Constantino Gavras – better known simply as Costa-Gavras – was born in Greece in 1933, the son of a Greek government employee who proved a heroic component of the resistance movement against the Nazis during WWII. Reportedly outspoken, his father was tarred as a communist in post-war times. Consequently, the young Costa-Gavras, originally hoping to learn about American filmmaking at the source, was refused entry to the United States. As a result, he moved to Paris to study literature at the Sorbonne. He also studied the techniques of various French directors, soon acting as an assistant for such top filmmakers as Rene Clement (on JOY HOUSE and THE DAY AND THE HOUR) and Jacques Demy (on BAY OF THE ANGELS). His debut film as a director came in 1966 with THE SLEEPNG CAR MURDERS, a crackerjack suspense mystery devoid of the crusade-against-political-oppression themes to be found in his later works. In 1969, with only his third film Z, a taut, uncompromising thriller chronicling the repression by the then-current Greek military junta, he garnered an Oscar for Best Foreign Language Film.
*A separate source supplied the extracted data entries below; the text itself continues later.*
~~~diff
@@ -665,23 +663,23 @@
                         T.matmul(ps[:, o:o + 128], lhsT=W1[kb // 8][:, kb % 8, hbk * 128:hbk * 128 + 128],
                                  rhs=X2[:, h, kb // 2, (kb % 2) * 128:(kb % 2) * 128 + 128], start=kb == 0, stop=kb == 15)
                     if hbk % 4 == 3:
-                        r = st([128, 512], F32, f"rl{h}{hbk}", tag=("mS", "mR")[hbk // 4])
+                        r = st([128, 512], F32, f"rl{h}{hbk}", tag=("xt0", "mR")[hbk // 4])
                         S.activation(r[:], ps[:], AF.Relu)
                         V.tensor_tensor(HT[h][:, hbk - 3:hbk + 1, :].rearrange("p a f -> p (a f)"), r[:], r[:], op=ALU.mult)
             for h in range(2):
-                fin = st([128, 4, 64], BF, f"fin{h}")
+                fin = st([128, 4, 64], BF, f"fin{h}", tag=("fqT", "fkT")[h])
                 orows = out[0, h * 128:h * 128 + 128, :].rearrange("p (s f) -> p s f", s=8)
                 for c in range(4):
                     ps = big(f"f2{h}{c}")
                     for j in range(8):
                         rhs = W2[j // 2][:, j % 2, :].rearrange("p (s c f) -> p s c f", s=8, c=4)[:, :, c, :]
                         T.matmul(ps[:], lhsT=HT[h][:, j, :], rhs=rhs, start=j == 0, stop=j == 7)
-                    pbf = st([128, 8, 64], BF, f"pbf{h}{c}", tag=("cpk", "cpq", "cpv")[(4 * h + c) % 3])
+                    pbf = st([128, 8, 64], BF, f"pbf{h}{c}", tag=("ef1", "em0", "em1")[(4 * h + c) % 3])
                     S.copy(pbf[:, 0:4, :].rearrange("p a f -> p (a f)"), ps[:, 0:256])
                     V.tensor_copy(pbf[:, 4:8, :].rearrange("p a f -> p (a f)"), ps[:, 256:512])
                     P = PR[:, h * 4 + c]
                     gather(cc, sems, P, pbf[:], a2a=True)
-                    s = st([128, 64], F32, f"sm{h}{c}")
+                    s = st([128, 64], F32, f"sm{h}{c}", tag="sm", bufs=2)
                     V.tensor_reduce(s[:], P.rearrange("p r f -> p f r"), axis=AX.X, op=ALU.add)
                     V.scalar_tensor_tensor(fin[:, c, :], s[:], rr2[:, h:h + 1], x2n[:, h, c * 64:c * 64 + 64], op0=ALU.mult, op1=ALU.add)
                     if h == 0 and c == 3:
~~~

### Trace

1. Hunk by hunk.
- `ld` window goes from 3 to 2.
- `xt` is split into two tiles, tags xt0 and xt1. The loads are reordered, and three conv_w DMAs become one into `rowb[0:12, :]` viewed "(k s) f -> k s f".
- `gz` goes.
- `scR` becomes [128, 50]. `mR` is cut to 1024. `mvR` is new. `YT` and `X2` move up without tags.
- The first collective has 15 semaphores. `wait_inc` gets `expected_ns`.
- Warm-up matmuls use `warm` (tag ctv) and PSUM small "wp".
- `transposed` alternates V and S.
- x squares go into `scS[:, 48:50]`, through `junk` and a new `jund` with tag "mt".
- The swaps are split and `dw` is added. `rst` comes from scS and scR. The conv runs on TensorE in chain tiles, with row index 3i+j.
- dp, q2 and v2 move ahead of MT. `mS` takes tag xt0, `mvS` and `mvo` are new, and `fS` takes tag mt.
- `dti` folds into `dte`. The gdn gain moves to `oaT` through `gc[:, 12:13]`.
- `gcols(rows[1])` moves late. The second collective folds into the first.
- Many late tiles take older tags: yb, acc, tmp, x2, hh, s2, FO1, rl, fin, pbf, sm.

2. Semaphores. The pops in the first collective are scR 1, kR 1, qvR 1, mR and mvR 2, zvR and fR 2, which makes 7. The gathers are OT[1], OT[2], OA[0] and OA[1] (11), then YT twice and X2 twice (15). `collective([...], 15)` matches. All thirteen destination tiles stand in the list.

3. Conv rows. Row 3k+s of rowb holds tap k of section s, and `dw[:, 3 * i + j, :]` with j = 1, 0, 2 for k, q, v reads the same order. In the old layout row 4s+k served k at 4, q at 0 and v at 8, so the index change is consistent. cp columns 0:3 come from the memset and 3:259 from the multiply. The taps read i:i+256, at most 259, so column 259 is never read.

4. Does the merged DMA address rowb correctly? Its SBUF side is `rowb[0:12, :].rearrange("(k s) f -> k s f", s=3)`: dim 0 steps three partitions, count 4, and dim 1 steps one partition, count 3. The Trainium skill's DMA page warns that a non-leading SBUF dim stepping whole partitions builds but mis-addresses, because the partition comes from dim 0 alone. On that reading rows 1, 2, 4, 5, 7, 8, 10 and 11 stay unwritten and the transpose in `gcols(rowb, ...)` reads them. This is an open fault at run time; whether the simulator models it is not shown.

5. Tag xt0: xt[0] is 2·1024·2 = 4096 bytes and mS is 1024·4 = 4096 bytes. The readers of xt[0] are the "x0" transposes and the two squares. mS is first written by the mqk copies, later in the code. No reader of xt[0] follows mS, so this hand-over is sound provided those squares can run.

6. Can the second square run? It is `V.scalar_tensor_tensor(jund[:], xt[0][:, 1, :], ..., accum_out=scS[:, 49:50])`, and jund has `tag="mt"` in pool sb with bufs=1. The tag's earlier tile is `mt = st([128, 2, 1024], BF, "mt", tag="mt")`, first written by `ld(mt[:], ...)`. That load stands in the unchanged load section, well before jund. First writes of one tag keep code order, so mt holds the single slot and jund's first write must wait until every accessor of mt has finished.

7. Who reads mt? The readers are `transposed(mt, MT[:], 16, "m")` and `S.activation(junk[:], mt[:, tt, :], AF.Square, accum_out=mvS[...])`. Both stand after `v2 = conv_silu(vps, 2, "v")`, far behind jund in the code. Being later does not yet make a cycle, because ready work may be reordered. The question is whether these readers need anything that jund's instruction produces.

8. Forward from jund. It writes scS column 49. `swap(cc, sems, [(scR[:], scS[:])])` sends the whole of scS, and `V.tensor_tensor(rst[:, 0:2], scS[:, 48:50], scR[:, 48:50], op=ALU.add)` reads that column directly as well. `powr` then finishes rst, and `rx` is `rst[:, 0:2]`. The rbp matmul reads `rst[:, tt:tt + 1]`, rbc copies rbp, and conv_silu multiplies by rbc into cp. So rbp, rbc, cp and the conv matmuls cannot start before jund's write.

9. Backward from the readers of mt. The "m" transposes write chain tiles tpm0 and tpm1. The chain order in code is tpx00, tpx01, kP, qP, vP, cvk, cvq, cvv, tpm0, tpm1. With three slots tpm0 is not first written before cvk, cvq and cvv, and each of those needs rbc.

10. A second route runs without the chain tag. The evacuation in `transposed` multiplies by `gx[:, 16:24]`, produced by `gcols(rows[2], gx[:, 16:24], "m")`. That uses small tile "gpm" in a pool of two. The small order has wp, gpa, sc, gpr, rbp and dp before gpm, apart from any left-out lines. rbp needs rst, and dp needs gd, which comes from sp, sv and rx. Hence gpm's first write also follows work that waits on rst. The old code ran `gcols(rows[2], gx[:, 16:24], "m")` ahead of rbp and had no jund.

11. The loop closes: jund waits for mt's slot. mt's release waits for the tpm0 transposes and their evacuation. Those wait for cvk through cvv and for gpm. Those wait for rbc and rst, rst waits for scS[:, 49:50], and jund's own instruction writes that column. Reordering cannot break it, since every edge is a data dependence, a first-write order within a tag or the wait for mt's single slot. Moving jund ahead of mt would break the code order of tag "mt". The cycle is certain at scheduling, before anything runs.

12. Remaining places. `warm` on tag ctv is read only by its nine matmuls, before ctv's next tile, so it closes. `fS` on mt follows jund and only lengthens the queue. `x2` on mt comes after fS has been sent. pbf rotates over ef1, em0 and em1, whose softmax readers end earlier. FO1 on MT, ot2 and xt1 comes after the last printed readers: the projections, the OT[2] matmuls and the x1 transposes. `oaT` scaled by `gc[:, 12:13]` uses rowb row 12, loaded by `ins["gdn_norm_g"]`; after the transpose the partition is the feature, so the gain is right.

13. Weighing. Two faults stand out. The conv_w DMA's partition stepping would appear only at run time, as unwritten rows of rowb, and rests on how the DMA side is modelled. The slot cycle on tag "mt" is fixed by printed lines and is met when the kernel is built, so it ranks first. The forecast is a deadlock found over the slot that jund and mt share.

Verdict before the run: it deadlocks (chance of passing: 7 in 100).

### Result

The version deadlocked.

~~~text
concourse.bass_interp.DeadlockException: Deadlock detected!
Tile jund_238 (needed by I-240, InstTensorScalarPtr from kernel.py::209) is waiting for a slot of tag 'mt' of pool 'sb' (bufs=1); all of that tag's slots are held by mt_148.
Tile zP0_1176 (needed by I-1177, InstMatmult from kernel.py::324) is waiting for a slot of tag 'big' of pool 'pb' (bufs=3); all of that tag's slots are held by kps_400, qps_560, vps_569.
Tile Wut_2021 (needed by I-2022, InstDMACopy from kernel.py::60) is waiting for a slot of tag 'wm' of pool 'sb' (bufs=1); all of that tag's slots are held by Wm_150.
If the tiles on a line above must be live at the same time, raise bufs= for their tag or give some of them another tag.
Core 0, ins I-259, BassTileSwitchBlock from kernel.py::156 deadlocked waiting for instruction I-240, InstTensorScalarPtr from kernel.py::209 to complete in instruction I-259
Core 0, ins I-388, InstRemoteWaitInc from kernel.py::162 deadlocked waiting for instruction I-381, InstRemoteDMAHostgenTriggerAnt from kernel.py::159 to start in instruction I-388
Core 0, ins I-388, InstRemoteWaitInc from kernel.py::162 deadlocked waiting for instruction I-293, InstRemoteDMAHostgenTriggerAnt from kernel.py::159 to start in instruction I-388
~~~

More politically-commited works such as THE CONFESSION (1970), STATE OF SEIGE (1973) and SPECIAL SECTION (1975) followed, all starring the lead actor from Z, famed French movie icon, Yves Montand. 1982 saw the release of MISSING, perhaps Costa-Gavras’ most well known picture and one of his most-honored (he shared an Oscar with writer Donald Stewart for Best Adapted Screenplay). Controversial works continued to issue forth in its wake, including HANNA K (1983) and MUSIC BOX (1989), co-winner of The Golden Bear Award at The Berlin Film Festival. His latest are MAD CITY (1997), AMEN (2002) and LE COUPERET (aka THE AX, 2005). We’re very pleased to welcome this esteemed filmmaker for this In-Person Tribute at The Egyptian.

 

 

Friday, January 26 – 7:30 PM

Costa-Gavras In-Person Tribute – Double Feature:

MISSING, 1982, Universal, 122 min. Director Costa-Gavras follows Jack Lemmon as a conservative father, traveling to a South American country after a recent coup in search of his missing journalist son. Although fundamentally opposed to his daughter-in-law’s (Sissy Spacek) left-leaning views, he joins with her in navigating the treacherous, often nightmarish landscape of the new government’s wholesale murder in the streets. After seeking help from the U.S. Consulate, Lemmon and Spacek come to realize that not only are their own country’s representatives lying to them, they are also actively supporting the brutally fascist repression by the military junta. Based on a real American family’s harrowing true story in the wake of Chilean President Allende’s assassination. "…Mr. Costa-Gavras' most beautifully achieved political melodrama to date, a suspense-thriller of real cinematic style, acted with immense authority by Jack Lemmon…and Sissy Spacek." - Vincent Canby, New York Times

Z, 1969, Cinema V, 127 min. In an unnamed state (obviously Greece), a left leaning candidate (Yves Montand) with a significant following is assassinated by fascist thugs employed by the ultra-right military government. A prosecutor (Jean-Louis Trintignant) whom the politicians expect to whitewash the crime is assigned to investigate. However, they have made a mistake – right-leaning Trintignant is an honest man who soon uncovers a conspiracy that goes straight to the top. But once he calls his witnesses, they start disappearing or dying in mysterious ways. Enormously controversial worldwide when first released, director Costa-Gavras’ first internationaly-recognized masterpiece won the Academy Award for Best Foreign Language Film, and fearlessly exposed the machinations of the then still ruling powers in Greece, a repressive regime propped-up by the USA. With Irene Papas. Discussion in between films with director Costa-Gavras.

 

 

Saturday, January 27 – 7:30 PM

Costa-Gavras Tribute – Double Feature:

MUSIC BOX, 1989, Sony Repertory, 124 min. Dir. Costa-Gavras. Criminal lawyer Jessica Lange receives the shock of her life when her Hungarian immigrant father (Armin Mueler-Stahl) is accused of complicity in Nazi war crimes. Lange takes on the difficult task of defending someone who she may not know as well as she thinks. Is dad, Mueller-Stahl, being victimized and framed by the Hungarians for his aggressive anti-Communism, as he claims? Or is it possible that there is some shred of truth in the cumulative evidence organized by Budapest authorities? Lange (who received an Oscar nomination for Best Actress) is put through an emotional wringer as she tries to uncover the truth. Co-starring Frederic Forrest, Michael Rooker, Lukas Haas.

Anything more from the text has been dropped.